Season 2 marked the end of Superman's television adventures in black-and-white. The third season, only 12 episodes long, saw a transition to color and -- for the most part -- a significant brain-drop. We're talking "The Bully of Dry Gulch" and "Flight to the North," the episode where Chuck Connors plays backwoods clodhopper Sylvester J. Superman. Nevertheless, THE ADVENTURES OF SUPERMAN would always retain its charm, which was specifically the charm of its cast -- particularly George Reeves, who remains for many the definitive Superman -- and its increasingly wacky sense of fantasy.
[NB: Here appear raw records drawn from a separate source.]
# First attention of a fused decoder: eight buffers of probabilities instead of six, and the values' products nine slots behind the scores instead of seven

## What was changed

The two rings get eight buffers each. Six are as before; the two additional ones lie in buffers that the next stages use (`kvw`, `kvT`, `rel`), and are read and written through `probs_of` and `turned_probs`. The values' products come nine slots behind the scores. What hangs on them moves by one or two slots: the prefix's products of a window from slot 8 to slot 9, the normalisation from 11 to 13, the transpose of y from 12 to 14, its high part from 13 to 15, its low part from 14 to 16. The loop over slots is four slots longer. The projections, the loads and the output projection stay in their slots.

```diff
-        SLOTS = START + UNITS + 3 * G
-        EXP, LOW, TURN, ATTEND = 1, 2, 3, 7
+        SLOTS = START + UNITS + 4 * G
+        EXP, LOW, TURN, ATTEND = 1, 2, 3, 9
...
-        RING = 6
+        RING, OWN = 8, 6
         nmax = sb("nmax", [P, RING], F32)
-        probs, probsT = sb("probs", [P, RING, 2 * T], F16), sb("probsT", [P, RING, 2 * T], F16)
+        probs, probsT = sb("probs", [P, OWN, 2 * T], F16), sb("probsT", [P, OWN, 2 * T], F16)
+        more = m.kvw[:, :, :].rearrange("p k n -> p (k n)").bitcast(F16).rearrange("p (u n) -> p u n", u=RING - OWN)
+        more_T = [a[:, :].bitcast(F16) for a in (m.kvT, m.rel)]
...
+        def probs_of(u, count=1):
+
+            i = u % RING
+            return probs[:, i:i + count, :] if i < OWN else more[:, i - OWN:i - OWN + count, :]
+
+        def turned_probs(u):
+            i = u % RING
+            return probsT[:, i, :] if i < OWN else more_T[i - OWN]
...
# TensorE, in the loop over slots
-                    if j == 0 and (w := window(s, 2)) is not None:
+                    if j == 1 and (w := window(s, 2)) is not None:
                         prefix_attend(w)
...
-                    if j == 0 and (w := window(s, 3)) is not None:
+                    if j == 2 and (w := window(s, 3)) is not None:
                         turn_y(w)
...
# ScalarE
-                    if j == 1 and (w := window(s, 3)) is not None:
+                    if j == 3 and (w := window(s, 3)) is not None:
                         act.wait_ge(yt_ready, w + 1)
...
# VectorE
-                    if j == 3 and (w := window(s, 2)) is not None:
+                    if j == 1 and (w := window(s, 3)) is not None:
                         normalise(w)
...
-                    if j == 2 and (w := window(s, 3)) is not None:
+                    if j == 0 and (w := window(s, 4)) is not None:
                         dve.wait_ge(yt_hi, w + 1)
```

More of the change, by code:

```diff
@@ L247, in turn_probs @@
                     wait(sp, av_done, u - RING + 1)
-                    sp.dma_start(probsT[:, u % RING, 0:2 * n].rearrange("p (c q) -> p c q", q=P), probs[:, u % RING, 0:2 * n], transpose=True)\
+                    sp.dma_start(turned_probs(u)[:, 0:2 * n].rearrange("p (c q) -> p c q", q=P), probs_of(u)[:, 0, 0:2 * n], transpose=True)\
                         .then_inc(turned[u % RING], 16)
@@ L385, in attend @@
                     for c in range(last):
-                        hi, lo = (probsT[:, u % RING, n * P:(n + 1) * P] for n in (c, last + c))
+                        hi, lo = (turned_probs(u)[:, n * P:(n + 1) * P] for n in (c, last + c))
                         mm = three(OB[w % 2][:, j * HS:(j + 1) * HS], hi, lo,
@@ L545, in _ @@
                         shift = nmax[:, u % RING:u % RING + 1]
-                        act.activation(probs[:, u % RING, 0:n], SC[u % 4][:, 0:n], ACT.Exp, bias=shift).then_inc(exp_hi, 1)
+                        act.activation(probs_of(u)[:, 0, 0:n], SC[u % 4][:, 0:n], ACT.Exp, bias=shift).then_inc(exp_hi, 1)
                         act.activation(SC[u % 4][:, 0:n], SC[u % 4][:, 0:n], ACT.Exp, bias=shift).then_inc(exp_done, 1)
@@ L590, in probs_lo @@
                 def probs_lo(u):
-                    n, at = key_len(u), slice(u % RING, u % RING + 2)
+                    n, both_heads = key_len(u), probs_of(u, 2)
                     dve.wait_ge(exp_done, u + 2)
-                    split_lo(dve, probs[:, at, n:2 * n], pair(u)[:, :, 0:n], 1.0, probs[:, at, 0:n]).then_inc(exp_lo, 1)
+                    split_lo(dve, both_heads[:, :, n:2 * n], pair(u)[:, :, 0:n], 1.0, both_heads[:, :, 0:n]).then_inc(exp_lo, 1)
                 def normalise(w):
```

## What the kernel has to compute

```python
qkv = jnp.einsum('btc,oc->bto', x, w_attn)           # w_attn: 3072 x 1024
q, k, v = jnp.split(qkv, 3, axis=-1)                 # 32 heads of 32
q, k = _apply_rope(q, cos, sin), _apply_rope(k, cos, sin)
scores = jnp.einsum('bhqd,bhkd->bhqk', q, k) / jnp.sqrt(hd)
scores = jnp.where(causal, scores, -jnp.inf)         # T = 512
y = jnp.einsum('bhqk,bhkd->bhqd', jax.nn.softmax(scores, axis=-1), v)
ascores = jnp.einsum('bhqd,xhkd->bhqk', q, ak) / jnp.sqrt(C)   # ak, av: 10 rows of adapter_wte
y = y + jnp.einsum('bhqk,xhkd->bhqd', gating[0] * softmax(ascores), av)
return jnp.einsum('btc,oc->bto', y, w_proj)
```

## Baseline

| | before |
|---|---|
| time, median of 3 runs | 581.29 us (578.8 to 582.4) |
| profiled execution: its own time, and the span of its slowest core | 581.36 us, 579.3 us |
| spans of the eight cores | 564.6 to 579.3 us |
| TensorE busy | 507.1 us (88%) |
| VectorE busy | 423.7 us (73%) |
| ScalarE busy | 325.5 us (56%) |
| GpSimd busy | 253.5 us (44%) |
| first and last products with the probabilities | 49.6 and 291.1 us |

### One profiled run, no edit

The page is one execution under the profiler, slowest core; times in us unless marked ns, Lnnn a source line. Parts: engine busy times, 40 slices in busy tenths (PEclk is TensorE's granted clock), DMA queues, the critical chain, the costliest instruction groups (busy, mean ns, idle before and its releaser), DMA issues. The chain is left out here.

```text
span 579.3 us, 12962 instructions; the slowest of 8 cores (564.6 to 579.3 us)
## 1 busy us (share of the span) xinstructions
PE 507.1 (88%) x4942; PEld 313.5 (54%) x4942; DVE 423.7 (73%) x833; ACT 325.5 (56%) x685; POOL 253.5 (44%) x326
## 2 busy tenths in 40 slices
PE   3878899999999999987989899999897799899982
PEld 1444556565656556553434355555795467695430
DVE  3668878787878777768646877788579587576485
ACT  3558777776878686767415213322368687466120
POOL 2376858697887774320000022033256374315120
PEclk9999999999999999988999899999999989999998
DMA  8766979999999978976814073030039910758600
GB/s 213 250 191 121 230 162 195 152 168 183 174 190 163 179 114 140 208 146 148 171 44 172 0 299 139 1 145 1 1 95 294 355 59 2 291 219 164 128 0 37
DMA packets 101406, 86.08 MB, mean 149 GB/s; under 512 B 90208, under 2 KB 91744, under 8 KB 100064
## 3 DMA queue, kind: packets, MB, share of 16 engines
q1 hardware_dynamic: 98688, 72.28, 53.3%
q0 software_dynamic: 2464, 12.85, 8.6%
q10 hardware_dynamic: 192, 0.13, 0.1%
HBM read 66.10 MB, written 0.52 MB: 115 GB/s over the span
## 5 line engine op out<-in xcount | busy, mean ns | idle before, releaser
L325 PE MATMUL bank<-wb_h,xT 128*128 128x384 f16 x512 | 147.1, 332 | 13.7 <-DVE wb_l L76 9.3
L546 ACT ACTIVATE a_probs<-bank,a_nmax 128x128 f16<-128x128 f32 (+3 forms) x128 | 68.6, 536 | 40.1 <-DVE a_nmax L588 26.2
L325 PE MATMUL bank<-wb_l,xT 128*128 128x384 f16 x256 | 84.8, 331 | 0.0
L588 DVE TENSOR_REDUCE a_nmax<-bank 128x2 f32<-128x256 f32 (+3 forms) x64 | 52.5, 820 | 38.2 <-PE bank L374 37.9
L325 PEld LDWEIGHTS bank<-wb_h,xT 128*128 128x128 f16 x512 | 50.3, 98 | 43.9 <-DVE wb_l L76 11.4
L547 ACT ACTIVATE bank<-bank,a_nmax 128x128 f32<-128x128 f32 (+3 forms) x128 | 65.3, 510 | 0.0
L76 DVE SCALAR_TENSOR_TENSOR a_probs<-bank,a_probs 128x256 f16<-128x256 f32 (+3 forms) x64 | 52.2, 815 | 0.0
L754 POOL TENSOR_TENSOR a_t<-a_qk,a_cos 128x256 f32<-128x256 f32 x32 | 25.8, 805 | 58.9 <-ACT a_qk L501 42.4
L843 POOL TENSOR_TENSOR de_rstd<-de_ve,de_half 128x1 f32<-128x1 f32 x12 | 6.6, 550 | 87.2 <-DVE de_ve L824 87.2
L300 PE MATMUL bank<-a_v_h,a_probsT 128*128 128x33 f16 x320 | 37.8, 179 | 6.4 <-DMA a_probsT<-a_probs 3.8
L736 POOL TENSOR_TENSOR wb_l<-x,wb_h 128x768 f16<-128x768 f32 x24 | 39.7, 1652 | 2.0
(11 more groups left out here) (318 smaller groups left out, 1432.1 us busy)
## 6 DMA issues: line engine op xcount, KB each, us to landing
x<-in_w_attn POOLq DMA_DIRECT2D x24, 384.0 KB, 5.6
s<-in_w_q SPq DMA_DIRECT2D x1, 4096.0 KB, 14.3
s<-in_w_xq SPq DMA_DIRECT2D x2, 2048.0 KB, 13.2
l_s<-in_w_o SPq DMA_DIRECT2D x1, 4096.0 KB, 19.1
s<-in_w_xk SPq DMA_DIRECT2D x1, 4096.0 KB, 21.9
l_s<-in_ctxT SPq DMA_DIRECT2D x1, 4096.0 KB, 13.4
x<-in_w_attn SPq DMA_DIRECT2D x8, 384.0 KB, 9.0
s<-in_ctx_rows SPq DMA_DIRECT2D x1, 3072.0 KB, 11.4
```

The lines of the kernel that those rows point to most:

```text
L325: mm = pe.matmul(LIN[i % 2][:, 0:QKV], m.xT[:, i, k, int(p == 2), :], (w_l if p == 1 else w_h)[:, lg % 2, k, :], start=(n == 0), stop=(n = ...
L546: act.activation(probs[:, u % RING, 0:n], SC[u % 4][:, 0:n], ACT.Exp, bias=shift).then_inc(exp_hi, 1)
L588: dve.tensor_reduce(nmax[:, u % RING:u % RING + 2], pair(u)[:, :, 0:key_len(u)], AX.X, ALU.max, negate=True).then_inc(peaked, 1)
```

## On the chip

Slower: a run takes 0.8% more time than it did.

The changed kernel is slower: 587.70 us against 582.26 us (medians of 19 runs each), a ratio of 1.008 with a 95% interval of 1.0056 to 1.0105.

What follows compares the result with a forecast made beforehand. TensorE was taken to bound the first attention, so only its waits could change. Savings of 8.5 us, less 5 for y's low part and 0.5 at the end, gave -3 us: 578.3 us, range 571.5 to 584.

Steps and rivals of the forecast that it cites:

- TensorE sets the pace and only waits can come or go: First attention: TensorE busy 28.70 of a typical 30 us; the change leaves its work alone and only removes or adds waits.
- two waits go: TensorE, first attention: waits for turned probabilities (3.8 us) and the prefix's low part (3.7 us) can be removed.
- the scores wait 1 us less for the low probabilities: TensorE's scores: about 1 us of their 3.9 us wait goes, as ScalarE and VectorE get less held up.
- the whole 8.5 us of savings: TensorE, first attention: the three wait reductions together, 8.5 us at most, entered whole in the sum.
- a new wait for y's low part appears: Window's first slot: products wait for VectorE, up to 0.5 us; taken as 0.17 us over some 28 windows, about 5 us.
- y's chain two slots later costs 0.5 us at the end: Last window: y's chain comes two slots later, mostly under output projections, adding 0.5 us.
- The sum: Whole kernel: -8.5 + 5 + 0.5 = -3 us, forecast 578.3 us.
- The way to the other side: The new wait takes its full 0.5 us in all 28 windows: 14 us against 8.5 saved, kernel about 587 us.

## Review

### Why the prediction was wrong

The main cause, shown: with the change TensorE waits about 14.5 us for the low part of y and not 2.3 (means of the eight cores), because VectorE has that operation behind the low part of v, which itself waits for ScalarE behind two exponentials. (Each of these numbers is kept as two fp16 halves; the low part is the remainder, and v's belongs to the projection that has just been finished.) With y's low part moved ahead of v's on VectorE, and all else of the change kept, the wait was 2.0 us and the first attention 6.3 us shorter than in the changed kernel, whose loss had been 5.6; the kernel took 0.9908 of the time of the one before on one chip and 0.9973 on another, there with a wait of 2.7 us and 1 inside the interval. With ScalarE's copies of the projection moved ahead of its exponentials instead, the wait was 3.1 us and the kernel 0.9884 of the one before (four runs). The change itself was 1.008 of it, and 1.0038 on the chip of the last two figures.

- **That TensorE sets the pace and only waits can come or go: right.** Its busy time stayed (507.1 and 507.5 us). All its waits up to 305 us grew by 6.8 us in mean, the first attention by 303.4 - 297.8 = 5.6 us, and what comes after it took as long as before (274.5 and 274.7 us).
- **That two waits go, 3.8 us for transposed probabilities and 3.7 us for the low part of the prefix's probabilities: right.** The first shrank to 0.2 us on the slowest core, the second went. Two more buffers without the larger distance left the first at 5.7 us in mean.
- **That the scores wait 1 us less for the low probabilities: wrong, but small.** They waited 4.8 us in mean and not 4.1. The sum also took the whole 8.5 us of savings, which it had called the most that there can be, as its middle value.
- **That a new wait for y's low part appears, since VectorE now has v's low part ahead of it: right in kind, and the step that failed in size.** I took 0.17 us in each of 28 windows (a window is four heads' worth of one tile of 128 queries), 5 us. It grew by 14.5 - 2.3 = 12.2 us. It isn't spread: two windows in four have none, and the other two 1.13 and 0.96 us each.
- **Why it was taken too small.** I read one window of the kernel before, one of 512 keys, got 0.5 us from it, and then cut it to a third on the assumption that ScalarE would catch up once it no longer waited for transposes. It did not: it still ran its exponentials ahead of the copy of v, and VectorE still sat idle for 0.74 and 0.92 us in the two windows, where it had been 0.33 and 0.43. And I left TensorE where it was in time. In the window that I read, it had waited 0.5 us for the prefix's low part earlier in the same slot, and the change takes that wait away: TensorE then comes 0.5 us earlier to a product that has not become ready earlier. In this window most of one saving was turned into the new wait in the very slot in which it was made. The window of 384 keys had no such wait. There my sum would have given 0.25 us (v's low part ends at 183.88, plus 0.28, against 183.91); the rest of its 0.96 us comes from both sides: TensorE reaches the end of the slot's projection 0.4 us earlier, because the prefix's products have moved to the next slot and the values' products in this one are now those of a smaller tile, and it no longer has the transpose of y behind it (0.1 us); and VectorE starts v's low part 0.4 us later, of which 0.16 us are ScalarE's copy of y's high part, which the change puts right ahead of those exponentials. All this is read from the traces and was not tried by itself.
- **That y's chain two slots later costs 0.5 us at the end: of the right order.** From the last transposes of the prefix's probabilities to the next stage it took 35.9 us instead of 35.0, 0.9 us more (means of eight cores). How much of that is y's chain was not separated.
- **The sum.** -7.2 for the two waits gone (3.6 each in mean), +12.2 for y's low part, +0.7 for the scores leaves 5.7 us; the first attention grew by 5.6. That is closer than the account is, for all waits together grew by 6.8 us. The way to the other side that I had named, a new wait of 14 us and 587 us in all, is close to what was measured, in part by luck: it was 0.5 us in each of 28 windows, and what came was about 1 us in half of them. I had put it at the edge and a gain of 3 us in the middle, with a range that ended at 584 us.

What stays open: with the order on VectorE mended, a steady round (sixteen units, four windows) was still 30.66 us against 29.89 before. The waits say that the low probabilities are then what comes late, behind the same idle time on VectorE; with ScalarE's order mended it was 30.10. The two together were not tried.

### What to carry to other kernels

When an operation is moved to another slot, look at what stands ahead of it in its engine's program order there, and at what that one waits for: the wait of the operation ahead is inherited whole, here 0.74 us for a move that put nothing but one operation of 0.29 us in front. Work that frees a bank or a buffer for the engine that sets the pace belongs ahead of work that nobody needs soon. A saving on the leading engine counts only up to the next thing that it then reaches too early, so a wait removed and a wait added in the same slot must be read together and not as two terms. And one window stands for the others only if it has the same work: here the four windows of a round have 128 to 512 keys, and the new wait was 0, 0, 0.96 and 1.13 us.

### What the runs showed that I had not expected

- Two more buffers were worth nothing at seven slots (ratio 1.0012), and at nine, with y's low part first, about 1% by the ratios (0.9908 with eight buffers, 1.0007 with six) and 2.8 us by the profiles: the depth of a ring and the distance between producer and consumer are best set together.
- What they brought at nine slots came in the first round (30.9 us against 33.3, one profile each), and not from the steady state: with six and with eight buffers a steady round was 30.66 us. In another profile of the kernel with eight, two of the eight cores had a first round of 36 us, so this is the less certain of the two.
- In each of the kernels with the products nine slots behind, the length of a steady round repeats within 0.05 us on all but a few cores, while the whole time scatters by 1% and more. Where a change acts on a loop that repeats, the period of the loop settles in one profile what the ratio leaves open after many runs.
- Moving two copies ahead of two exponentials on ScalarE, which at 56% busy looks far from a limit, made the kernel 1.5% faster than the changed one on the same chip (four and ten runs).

Although I find myself bringing a stronger critical standard to bear on these episodes on DVD than I've ever done in a lifetime of enjoying them on television, I know exactly how to remind myself of what a wonderment this set really is. All I need to do is think back to a certain Christmas in my childhood when one of my gifts from Santa was a Kenner Give-A-Show Projector. One of the little films that came with the set was a reel of THE ADVENTURES OF SUPERMAN; I think it was a condensed version of the final episode, "All That Glitters." I can remember projecting that film, over and over, all Christmas Day, on the wall inside my bedroom closet (the darkest place I could find in the daytime) -- incredulous that something had been invented that allowed me to watch Superman fly, forwards and even backwards, as much as I wanted to.

It may be my job to be critical, but owning this entire season of ADVENTURES OF SUPERMAN episodes on DVD beats that childhood memory all hollow -- and don't I know it.